= Beginning of Section =

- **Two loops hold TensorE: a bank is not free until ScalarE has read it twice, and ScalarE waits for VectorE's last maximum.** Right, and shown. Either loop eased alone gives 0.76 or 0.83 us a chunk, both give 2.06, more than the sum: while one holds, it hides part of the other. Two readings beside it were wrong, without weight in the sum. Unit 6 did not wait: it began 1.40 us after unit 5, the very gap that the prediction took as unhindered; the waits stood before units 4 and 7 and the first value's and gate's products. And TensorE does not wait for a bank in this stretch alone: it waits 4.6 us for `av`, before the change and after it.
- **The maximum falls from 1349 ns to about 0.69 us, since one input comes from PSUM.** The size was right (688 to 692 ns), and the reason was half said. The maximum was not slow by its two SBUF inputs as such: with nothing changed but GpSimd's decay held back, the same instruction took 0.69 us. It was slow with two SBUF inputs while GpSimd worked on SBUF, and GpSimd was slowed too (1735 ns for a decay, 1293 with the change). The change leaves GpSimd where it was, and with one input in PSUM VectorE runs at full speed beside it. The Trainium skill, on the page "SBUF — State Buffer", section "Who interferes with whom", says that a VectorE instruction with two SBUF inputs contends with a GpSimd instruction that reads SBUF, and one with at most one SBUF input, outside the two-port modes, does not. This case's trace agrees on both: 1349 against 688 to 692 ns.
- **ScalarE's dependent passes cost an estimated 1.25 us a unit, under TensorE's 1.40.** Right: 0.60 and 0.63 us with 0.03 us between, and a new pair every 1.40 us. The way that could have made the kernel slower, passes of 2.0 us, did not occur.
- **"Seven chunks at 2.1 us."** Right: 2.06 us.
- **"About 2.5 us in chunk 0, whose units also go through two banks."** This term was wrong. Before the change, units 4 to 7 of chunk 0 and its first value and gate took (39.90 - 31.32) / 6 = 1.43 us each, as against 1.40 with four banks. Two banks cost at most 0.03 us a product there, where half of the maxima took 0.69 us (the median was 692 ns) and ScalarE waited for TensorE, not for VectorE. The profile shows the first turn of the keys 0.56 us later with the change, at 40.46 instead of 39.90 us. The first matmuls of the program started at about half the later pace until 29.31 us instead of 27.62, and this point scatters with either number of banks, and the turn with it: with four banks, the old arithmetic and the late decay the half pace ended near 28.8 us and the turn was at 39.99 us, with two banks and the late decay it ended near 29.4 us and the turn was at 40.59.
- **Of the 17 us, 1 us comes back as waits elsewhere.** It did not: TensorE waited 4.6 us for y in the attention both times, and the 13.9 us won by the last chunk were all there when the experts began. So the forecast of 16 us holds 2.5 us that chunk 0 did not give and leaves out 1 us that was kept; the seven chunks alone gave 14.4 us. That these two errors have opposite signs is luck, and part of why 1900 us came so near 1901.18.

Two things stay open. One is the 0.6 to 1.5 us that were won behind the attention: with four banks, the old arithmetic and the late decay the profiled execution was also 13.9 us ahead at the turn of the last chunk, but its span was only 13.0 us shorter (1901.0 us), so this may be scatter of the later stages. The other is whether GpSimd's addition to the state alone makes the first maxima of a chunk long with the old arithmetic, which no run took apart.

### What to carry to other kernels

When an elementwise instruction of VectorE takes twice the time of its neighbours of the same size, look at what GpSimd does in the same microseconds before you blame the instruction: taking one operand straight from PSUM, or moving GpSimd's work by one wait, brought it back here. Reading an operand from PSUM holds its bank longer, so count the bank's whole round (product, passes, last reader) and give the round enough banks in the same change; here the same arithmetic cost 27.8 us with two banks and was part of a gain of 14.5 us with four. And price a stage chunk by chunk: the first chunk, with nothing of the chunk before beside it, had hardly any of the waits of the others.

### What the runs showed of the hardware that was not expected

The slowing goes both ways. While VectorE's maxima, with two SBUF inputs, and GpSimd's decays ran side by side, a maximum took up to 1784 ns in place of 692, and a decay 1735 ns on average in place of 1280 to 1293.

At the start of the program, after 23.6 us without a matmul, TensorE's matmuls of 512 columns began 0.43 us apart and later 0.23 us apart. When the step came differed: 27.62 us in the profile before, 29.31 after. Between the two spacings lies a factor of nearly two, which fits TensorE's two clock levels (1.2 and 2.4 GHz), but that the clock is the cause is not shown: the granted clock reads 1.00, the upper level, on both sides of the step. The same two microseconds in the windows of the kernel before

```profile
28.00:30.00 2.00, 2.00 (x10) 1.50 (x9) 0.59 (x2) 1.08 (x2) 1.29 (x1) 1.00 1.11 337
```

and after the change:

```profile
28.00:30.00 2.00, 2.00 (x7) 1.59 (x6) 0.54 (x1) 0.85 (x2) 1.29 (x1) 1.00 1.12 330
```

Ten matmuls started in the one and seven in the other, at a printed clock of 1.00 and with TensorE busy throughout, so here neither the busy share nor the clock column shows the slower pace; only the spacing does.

= End of Section =

◆ DIRECTIONS ◆
Each line from the one with "### What the" through the last line of the material is to be retyped exactly, and no other line is.

◆ OUTPUT ◆
### What the runs showed of the hardware that was not expected

The slowing goes both ways. While VectorE's maxima, with two SBUF inputs, and GpSimd's decays ran side by side, a maximum took up to 1784 ns in place of 692, and a decay 1735 ns on average in place of 1280 to 1293.

At the start of the program, after 23.6 us without a matmul, TensorE's matmuls of 512 columns began 0.43 us apart and later 0.23 us apart. When the step came differed: 27.62 us in the profile before, 29.31 after. Between the two spacings lies a factor of nearly two, which fits TensorE's two clock levels (1.2 and 2.4 GHz), but that the clock is the cause is not shown: the granted clock reads 1.00, the upper level, on both sides of the step. The same two microseconds in the windows of the kernel before

```profile
28.00:30.00 2.00, 2.00 (x10) 1.50 (x9) 0.59 (x2) 1.08 (x2) 1.29 (x1) 1.00 1.11 337
```

and after the change:

```profile
28.00:30.00 2.00, 2.00 (x7) 1.59 (x6) 0.54 (x1) 0.85 (x2) 1.29 (x1) 1.00 1.12 330
```

Ten matmuls started in the one and seven in the other, at a printed clock of 1.00 and with TensorE busy throughout, so here neither the busy share nor the clock column shows the slower pace; only the spacing does.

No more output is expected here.